[julia-users] Re: Large HDF5 matrix multiplication

2015-09-28 Thread Jim Garrison
Thank you; both replies have been incredibly helpful.

I was under the mistaken impression that all large HDF5 matrices must be 
stored in chunks, but it seems that it is not necessary and is not even the 
default for JLD.

I also realized shortly after sending my message that my problem is 
equivalent to multiplying two matrices A * B, where B fits in memory but A 
must remain out of core.  (The columns of B are the vectors v[i] I was 
attempting to multiply before.)

I've done a bit of benchmarking, and so far mmap seems to have better 
performance than loading each column manually.  However, my matrix is in 
general complex, and `ismmappable` returns `false` for an array of complex 
numbers.  Is the inability to mmap an inherent limitation of storing 
complex numbers as complex datasets, or is it something that would be 
straightforward to solve?

Another thing: At times, I also would like to multiply the Hermitian 
conjugate of A times B (i.e. Ac_mul_B behavior).  I'm running some 
benchmarks now to see how mmap fares on this slightly modified problem (for 
a real matrix).

I also plan to try again with Blosc compression to see if this speeds up 
the reads from disk any.  (Of course, in this case mmap will not longer be 
possible, even for a real matrix.)

Thanks again!

On Friday, September 25, 2015 at 2:30:17 PM UTC-7, Jim Garrison wrote:
>
> I have a very large, dense matrix (too large to fit in RAM) "A" saved in 
> an HDF5/JLD file.  I also have several vectors of the same dimension 
> v[1]..v[n], which *are* able to fit in memory, and I would like to know 
> the result of multiplying each vector by my matrix A. 
>
> My current idea is to do this manually -- simply loading each row or 
> column from the matrix dataset, one at a time, and implementing 
> matrix-vector multiplication myself.  However, it is possible that my 
> large matrix is already stored is some sort of "chunked"/block form in 
> the HDF5 file, and it would be nice to choose my blocks accordingly so 
> the calculation happens as efficiently as possible.  Is there a way to 
> load all blocks of an HDF5 dataset in the most efficient way? 
>
> In terms of the bigger picture, I've also considered that it might be 
> nice to implement in JLD all general matrix-matrix and matrix-vector 
> operations for JldDataset (which would throw an error when the 
> dimensions of the objects do not match, or when the data types do not 
> make sense for multiplication).  But I could also see this being an 
> unwelcome "feature," as it would be quite easy to accidentally call this 
> even when it is possible to load the matrix into memory.  (Also, it 
> would not be the most efficient way to handle my problem, as it would 
> involve loading the dataset n times, once for each vector v[i].) 
>
>

[julia-users] Re: Large HDF5 matrix multiplication

2015-09-25 Thread Steven G. Johnson
What you are asking for is called an "out of core" matrix-multiplication 
algorithm.  If you google for it, you'll find several papers on this.  The 
key (as is also true for in-memory matrix operations), is to maximize 
memory locality.

However, there doesn't seem to be much free code available for this 
problem.  My suspicion is that it is not so popular because:

1) If your problem doesn't fit in memory, these days the first choice is 
usually to go to a distributed-memory cluster rather than hitting the disk.
2) The cubic scaling of matrix-matrix products means that you can't 
increase the size too much anyway.  If you give me 1000x more processing 
power, I can handle a 10x bigger matrix rank (assuming dense matrices).

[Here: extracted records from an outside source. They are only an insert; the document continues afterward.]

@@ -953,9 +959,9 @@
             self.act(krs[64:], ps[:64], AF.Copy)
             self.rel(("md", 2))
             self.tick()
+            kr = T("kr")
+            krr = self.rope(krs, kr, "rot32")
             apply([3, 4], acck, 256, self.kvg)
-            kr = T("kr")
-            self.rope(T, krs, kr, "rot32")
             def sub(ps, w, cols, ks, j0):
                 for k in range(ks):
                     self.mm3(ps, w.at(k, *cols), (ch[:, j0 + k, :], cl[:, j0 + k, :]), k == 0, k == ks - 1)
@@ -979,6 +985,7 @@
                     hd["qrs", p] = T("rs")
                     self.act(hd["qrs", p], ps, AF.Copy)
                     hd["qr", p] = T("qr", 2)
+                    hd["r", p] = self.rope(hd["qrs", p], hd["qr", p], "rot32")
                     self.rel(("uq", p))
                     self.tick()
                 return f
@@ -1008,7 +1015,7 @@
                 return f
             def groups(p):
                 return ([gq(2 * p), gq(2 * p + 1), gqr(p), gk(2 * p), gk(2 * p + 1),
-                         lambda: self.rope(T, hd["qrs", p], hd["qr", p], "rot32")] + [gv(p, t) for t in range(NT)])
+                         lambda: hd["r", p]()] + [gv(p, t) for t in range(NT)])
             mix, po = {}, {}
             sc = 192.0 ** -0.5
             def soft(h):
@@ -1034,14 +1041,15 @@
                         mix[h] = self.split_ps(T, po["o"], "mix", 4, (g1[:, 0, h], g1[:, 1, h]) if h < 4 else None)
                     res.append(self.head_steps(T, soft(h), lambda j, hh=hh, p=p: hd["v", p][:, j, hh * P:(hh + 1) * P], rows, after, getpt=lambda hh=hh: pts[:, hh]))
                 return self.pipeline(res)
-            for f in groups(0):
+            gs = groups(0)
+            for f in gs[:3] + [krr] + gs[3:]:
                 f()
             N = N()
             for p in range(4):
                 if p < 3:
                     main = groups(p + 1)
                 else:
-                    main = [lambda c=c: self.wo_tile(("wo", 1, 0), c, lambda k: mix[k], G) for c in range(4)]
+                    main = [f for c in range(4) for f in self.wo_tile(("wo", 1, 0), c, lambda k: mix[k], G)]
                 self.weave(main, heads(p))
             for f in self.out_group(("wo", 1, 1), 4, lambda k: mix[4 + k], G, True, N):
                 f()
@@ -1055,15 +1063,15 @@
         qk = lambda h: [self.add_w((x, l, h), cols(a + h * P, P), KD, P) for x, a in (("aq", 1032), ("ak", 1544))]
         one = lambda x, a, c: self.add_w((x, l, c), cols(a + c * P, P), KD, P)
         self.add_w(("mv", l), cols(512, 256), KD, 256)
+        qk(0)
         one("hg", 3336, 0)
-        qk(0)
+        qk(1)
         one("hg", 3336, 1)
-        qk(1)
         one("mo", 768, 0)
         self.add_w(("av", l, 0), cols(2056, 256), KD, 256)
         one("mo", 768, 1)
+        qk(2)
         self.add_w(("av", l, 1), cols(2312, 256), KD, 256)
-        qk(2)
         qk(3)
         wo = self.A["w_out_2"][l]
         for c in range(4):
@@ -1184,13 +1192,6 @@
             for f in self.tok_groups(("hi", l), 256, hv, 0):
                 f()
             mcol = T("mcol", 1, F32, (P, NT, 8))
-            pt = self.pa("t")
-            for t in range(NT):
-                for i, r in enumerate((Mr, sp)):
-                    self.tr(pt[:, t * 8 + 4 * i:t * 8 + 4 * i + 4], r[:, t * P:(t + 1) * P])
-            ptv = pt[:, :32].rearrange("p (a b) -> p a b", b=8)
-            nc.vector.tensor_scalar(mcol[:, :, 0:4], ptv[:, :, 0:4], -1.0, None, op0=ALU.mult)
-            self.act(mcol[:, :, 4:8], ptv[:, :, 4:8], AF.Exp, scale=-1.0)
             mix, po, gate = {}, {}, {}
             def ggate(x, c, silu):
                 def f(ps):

PS. HDF5 lets you specify how an array is "chunked" for storage, and lets 
you read back subsets of an array at a time.  All of this functionality is 
exposed in HDF5.jl, I believe.  Possibly it would be more efficient to 
memory-map the array and let the OS deal with paging it in and out of 
memory.  Note that Julia matrices are stored in column-major format 
(contiguous columns stored one after another), so you'll want to access the 
matrix column-by-column in your matrix-vector products.